Chris Geideman in Crew’s Control
By Georgetta L. Morque
For Chris Geideman, a stint washing dishes as a teenager at Rye’s Tripp’s Restaurant in the’80s fueled a passion that led to the successful career he enjoys today. Geideman, Rye High School class of 1985, is an accomplished restaurateur and owner, for the past 11 years, of Crew Restaurant on Railroad Avenue in Greenwich, a contemporary American bistro known for its creative cuisine paired with craft beers, innovative cocktails, fine wines, and live music.
Growing up in Rye, Geideman recalls life as a high school wrestler, lacrosse and football player with fond memories of beating Harrison. At home, he enjoyed good food and learned cooking from his mother, Joanne. Longtime Rye residents will remember Joanne, the owner of Harvey’s, the stationery and school supplies store on the Post Road. Harvey’s was a lifesaver for parents who simply brought in their children’s list of required school supplies and Joanne would fulfill their needs. When Harvey’s closed, parents were left in somewhat of a frenzy.
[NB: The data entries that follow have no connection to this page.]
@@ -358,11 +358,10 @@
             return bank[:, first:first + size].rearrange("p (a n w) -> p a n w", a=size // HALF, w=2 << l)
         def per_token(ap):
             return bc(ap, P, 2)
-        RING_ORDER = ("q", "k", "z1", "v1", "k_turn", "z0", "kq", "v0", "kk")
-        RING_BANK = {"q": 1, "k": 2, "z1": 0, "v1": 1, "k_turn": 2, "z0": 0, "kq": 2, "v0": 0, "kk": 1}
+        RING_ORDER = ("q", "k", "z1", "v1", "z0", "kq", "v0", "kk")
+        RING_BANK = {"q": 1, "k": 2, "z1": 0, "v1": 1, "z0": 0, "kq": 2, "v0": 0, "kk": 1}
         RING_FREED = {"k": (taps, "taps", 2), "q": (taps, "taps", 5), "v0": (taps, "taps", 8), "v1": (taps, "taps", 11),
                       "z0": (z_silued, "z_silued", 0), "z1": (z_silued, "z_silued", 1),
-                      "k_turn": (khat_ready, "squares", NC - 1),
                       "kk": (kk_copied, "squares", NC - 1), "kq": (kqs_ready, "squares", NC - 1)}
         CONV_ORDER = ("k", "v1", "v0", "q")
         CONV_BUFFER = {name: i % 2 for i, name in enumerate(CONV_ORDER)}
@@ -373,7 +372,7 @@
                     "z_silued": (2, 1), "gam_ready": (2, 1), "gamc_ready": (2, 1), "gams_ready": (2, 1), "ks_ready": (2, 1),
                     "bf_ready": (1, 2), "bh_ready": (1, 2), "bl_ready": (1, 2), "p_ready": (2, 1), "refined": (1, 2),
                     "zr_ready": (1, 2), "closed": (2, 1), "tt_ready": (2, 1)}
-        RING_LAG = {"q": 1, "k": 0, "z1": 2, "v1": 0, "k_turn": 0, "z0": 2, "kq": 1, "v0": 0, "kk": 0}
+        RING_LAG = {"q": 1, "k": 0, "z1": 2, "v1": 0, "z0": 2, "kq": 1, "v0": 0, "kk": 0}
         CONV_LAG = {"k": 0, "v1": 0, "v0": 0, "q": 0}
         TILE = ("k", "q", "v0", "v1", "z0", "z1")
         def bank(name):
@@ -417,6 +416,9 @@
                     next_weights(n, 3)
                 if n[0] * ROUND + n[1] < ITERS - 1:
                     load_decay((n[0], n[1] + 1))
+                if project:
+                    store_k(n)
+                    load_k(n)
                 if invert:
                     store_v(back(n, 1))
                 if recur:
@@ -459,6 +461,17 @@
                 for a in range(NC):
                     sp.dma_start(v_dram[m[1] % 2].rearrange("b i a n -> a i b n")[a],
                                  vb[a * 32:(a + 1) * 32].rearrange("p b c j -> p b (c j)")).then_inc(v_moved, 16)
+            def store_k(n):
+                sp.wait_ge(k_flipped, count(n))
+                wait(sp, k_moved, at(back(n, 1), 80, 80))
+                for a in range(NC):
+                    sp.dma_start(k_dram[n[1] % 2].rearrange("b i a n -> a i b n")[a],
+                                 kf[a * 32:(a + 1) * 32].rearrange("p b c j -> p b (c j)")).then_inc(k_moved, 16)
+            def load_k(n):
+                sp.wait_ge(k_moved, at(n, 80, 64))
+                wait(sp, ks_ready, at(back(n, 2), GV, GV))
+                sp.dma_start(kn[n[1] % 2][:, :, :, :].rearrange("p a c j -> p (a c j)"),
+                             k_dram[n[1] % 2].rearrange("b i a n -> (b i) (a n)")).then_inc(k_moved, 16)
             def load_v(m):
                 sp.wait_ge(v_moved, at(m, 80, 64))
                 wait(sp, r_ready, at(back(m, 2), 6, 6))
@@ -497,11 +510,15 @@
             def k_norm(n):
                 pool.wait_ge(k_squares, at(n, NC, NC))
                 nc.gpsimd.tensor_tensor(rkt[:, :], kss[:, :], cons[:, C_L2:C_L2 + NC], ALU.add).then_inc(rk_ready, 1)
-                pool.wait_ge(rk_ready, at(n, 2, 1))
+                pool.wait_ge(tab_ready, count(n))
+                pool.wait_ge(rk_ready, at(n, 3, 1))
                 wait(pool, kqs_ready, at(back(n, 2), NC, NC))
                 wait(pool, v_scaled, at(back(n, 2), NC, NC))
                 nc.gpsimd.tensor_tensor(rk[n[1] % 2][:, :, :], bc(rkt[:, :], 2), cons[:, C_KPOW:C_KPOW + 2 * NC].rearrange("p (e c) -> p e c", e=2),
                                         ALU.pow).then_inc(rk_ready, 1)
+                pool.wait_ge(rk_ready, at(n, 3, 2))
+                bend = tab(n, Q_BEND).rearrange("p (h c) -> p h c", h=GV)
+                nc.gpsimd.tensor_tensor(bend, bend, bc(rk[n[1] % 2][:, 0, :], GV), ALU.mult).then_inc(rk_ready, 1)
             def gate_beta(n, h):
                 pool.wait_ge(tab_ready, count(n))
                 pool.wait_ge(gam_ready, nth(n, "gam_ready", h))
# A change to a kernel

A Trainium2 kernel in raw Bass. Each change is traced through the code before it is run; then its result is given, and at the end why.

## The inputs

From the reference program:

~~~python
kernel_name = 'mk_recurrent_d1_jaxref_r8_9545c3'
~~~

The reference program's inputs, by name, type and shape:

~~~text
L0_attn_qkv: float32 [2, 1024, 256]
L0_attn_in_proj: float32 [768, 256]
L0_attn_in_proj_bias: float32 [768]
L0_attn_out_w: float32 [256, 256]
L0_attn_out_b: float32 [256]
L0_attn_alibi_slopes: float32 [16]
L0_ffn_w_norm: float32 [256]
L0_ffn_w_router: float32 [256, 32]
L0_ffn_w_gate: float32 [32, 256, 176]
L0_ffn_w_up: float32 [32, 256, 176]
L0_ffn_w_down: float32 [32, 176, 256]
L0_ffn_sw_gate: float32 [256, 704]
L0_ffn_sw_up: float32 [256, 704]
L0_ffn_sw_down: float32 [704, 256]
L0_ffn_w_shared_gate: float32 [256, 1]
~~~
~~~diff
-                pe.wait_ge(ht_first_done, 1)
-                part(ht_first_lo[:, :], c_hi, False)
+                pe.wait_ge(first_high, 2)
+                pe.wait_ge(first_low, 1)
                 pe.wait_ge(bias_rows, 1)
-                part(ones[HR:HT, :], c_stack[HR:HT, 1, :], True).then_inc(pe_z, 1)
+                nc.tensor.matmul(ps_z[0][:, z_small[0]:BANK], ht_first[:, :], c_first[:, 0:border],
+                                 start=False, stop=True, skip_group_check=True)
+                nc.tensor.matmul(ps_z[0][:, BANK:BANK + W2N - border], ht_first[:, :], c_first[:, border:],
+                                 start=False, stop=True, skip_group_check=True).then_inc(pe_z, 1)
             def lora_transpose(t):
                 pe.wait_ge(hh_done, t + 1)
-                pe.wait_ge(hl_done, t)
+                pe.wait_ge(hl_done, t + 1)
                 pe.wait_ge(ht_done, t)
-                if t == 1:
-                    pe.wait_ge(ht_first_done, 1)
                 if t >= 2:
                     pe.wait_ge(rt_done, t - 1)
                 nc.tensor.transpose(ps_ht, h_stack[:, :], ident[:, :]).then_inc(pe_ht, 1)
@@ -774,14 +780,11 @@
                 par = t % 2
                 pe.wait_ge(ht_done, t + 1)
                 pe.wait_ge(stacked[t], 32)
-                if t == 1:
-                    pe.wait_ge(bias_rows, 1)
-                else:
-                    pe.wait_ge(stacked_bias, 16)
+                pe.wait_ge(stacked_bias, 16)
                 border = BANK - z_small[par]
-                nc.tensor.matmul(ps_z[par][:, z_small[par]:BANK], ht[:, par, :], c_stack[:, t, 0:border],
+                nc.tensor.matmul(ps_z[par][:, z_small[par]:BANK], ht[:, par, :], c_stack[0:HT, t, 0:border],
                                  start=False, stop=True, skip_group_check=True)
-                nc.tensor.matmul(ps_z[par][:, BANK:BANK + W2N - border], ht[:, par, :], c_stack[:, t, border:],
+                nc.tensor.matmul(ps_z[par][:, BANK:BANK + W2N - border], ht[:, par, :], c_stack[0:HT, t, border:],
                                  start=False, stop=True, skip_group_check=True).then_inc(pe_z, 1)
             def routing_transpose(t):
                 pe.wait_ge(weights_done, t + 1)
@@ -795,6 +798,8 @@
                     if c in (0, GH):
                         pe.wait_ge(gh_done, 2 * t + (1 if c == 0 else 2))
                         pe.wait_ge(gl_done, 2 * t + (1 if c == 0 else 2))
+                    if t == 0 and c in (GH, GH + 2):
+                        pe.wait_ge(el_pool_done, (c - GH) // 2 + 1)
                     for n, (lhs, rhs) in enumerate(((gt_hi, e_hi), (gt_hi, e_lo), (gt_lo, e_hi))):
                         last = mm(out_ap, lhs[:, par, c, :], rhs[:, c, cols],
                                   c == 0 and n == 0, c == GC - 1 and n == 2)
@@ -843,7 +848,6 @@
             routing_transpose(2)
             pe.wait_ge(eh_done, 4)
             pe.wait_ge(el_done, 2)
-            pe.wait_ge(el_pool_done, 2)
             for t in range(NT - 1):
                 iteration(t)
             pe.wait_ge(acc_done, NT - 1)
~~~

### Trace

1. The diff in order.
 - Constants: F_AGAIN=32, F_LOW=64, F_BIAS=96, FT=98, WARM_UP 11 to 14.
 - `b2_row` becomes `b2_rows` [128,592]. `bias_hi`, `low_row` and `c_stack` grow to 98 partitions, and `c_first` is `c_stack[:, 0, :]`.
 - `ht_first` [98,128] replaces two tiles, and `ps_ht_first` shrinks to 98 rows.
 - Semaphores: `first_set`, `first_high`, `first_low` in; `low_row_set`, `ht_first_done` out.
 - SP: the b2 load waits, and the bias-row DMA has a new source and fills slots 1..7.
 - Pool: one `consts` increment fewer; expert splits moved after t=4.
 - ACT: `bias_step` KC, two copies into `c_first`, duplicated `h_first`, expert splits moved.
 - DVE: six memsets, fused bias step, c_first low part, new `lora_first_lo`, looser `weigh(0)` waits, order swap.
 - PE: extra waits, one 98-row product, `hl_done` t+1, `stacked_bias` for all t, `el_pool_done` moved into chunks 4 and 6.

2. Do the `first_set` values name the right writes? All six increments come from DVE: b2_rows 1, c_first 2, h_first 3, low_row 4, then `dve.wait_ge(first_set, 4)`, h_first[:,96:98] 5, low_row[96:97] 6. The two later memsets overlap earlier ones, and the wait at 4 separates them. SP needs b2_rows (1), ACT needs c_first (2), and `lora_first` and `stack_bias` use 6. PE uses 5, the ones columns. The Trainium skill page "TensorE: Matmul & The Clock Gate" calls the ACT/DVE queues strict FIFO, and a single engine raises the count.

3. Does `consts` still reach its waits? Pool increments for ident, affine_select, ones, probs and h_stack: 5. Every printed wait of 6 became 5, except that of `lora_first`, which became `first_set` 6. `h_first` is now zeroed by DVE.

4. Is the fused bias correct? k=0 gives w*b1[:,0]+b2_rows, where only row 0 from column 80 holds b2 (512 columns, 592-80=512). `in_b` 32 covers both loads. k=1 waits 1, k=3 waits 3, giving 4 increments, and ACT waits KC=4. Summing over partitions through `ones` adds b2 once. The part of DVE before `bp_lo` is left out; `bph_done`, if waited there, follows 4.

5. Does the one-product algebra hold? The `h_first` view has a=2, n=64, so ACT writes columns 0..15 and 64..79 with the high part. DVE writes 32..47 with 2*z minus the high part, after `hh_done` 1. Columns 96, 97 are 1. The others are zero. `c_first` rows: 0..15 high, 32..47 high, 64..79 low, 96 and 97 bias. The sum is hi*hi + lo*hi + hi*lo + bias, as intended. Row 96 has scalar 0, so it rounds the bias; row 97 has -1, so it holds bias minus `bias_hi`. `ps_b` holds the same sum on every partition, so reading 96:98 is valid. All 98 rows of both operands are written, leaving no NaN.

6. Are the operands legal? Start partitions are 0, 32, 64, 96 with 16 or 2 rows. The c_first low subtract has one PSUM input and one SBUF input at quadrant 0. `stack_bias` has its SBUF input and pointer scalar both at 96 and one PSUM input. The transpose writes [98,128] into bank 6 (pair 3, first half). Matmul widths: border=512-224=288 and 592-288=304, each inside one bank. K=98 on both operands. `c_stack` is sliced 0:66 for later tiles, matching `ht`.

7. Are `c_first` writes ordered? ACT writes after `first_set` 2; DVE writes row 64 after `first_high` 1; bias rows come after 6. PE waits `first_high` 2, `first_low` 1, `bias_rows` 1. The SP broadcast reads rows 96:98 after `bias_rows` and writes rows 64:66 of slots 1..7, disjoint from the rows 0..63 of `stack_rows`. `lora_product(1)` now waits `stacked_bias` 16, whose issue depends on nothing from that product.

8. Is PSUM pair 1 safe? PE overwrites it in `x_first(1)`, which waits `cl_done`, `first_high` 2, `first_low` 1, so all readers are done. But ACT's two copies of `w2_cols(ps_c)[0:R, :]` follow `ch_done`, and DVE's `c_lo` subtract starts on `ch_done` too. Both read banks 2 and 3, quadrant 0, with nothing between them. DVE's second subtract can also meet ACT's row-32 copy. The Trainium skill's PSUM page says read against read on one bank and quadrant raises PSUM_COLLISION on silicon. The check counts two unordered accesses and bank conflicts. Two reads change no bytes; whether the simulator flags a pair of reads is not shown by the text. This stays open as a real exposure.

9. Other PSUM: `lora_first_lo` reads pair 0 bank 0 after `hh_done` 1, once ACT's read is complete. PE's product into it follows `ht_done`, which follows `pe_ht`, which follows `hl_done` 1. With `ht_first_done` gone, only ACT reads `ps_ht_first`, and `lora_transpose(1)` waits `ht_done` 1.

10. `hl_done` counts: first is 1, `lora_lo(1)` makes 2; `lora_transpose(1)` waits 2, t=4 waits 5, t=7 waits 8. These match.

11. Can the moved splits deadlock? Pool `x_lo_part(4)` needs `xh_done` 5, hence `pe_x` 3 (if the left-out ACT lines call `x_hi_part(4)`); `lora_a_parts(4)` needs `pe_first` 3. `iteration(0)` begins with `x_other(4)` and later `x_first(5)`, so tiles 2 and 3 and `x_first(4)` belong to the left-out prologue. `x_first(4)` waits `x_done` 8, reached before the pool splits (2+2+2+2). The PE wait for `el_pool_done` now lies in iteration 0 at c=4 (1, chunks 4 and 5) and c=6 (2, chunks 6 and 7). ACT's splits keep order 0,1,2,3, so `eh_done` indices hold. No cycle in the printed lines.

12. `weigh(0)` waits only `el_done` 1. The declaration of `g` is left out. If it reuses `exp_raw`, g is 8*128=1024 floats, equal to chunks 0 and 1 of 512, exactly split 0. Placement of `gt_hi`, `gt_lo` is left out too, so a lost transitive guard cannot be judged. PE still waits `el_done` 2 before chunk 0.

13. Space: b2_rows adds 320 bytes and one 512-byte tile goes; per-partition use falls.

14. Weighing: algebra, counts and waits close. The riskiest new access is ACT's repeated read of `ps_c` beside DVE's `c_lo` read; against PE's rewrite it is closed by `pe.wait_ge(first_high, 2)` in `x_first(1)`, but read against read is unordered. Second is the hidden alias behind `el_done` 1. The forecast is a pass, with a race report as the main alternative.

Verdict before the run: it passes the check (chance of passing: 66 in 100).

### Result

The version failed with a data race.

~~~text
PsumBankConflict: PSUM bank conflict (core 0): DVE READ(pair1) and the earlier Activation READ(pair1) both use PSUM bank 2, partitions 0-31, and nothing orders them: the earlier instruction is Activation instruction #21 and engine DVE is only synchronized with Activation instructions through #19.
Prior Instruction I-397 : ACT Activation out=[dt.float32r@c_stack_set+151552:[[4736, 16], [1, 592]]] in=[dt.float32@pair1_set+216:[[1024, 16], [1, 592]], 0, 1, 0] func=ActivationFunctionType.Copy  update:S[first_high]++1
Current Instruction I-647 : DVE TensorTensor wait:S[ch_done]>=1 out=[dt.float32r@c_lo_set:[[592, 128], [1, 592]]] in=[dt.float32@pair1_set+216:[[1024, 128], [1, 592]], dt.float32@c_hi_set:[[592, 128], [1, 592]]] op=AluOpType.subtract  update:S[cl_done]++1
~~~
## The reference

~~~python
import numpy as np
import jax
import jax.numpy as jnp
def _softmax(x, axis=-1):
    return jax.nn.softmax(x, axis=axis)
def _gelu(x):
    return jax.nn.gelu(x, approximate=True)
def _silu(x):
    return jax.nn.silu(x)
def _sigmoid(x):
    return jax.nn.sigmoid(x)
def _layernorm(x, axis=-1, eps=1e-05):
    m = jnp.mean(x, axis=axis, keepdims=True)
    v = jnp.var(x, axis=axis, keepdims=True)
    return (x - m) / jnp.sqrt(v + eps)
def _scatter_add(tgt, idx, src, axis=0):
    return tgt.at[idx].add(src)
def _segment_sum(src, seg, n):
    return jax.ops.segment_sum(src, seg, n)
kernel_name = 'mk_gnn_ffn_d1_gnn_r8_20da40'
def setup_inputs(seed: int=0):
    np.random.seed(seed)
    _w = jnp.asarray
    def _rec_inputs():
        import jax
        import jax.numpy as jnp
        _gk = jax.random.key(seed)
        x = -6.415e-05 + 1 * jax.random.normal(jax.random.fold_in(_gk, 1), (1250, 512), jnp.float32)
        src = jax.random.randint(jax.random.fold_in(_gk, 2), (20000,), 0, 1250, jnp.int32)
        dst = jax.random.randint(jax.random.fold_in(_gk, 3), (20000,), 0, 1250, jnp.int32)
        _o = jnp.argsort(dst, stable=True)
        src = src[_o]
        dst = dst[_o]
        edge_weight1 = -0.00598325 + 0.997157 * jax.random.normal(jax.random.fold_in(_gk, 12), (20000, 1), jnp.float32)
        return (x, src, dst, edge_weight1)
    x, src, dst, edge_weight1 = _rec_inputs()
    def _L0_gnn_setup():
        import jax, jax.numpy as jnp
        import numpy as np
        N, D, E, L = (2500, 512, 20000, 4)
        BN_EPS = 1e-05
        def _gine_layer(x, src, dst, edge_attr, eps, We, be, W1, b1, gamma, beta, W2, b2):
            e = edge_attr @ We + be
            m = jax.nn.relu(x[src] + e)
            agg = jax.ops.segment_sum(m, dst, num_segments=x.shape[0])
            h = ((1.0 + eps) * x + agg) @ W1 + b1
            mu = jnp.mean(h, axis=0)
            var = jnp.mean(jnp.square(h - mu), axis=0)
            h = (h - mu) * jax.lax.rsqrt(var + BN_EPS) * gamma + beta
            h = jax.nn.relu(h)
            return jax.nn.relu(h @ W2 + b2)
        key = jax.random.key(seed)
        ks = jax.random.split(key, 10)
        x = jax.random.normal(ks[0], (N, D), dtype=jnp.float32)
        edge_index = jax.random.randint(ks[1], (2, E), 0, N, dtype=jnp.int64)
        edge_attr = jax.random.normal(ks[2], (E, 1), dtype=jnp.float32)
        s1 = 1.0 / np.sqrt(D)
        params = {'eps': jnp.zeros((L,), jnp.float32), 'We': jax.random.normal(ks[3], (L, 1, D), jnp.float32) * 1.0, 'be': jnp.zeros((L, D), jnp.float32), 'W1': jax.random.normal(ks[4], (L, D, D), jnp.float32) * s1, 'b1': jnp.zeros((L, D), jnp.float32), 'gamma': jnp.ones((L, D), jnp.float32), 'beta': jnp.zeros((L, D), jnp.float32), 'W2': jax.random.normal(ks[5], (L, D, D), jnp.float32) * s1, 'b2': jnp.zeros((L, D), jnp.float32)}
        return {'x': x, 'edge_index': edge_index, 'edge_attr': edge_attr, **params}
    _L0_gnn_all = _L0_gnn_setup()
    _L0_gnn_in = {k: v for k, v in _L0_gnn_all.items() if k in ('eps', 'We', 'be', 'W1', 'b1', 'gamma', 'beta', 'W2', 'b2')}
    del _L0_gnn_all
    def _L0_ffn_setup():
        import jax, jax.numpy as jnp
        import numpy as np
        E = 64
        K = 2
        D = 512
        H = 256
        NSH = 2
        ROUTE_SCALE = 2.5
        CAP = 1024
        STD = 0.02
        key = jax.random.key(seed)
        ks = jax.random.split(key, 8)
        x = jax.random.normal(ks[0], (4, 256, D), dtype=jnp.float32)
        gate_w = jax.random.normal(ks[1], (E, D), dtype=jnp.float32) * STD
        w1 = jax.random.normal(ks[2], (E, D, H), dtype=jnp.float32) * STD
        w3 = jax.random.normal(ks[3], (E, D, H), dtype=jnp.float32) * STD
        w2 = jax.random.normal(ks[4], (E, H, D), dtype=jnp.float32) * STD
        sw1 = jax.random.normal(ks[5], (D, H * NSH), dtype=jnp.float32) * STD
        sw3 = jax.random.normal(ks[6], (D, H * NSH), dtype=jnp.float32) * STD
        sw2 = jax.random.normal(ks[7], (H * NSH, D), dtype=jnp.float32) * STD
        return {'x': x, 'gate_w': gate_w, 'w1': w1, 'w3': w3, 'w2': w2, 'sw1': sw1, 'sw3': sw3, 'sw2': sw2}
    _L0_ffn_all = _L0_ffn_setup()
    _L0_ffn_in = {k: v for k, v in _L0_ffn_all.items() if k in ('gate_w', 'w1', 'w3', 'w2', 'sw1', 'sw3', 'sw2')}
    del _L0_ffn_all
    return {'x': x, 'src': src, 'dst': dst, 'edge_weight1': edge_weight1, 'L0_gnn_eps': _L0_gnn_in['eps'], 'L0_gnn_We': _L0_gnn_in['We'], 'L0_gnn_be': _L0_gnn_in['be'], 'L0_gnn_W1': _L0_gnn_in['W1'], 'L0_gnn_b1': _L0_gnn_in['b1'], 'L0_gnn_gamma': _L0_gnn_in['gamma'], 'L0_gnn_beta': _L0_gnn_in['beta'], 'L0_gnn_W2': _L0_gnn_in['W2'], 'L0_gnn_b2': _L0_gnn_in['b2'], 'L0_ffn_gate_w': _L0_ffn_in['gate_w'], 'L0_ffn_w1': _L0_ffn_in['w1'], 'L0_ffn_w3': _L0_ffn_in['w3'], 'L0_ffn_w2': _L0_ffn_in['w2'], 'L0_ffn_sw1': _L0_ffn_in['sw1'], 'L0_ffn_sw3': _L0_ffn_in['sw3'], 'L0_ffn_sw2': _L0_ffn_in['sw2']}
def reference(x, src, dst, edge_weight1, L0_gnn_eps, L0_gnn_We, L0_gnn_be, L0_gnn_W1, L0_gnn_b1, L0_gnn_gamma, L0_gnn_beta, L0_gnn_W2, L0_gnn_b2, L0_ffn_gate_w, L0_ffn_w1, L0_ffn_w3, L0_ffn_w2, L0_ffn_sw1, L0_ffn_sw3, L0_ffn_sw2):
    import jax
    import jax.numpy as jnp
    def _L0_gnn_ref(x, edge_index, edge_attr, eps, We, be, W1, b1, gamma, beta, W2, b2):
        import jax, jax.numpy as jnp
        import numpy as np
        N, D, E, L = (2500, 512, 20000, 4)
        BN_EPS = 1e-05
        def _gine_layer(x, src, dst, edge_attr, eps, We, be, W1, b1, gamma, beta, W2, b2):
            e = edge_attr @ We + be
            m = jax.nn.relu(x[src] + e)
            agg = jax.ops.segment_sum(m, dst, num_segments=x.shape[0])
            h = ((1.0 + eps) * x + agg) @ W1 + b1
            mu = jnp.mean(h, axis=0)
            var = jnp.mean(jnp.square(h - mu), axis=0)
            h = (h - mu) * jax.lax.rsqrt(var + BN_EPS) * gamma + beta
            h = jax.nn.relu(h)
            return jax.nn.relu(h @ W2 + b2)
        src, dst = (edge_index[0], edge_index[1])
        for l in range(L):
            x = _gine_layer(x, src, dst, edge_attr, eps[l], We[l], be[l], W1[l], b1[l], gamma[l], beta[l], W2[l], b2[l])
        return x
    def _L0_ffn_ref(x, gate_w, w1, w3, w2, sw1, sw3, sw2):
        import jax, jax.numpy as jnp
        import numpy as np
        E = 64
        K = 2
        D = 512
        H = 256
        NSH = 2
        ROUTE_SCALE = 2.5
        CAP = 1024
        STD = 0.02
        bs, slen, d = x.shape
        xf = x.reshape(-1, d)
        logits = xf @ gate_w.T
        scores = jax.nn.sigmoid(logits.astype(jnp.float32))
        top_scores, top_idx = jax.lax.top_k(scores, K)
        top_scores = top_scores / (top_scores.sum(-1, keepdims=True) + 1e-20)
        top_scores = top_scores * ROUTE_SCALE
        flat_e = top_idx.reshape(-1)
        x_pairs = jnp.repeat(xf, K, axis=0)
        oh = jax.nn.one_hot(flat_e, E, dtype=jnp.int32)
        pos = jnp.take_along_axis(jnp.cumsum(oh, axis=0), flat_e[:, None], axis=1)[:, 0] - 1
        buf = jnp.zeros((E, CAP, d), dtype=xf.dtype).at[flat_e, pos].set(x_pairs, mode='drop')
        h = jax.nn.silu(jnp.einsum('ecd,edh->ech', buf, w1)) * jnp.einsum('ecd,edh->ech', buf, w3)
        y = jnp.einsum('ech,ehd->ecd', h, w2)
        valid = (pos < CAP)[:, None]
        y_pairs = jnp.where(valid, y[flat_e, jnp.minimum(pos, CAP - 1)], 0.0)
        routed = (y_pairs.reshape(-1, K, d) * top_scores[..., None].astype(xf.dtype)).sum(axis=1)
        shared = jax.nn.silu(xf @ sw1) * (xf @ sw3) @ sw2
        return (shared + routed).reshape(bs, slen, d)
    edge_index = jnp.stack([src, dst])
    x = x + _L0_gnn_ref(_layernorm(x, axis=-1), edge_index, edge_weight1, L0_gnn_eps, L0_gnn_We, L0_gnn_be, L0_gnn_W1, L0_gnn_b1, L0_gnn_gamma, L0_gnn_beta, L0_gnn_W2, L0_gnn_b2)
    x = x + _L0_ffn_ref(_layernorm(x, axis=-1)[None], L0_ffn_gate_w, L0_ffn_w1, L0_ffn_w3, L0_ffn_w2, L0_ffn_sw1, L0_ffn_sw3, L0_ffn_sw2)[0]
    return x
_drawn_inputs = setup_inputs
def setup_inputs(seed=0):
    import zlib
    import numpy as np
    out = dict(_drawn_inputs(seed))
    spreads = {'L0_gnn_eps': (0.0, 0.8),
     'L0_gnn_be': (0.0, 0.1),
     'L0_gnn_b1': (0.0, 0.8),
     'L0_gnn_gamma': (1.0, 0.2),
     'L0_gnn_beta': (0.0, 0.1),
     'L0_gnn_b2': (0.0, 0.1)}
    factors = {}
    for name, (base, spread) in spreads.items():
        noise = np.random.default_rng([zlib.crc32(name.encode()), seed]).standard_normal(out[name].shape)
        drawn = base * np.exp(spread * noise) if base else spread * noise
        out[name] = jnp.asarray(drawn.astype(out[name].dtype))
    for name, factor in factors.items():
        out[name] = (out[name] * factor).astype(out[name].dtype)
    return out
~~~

Tripp’s Restaurant is another landmark on memory lane. The neighborhood haunt was on the corner of the Post Road and Central Avenue, across from Jerry’s current location. It was there that Geideman moved on from washing dishes and learned cooking from Terry McSpedon, a CIA-trained chef who became his mentor. And it was then that Geideman decided to enroll at Widener University where he graduated with a B.S. in Hotel and Restaurant Management. “It felt right,” he recalled, realizing he found his passion and talents he wanted to hone.
From there, his career took off — from sous-chef to general manager — at Miche Mache in South Norwalk, Boxing Cat Grill, and Bleu Restaurant in Greenwich, among others. Along the way, he moved to St. John and served as head chef at Pussers Restaurant in Cruz Bay. He also worked in the wine industry and became an expert bar manager and signature drinks specialist.
In 2007, Geideman was able to create the restaurant of his dreams with the opening of Crew. And as life takes interesting twists and turns, he eventually brought in his mentor from Tripp’s, McSpedon, as executive chef.
Crew has received stellar reviews and has a following who rave about the fresh and imaginative menu options — traditional with a twist — such as pan-seared scallops with spinach, Cara Cara and blood oranges, watermelon, dried cranberries, almonds, and crisp wonton noodles and honey ginger vinaigrette, along with the eclectic wines, cocktails and beers. There’s a prix fixe lunch, friendly ambience – “Cheers” for the gourmand according to fans — and not to mention, plentiful parking. On Thursday, Friday, and Saturday evenings, diners can enjoy acoustic accompaniment by local artists, including Rye High School grad Fred Fillat.
“I love coming to work every day and feel very fortunate,” said Geideman, who lives not far from his Rye roots in Norwalk with his wife, Talia, and their three young children: Anabelle, Curtis, and Madelyn. In their free time, they enjoy visiting grandmother Joanne, who now lives on the Jersey Shore.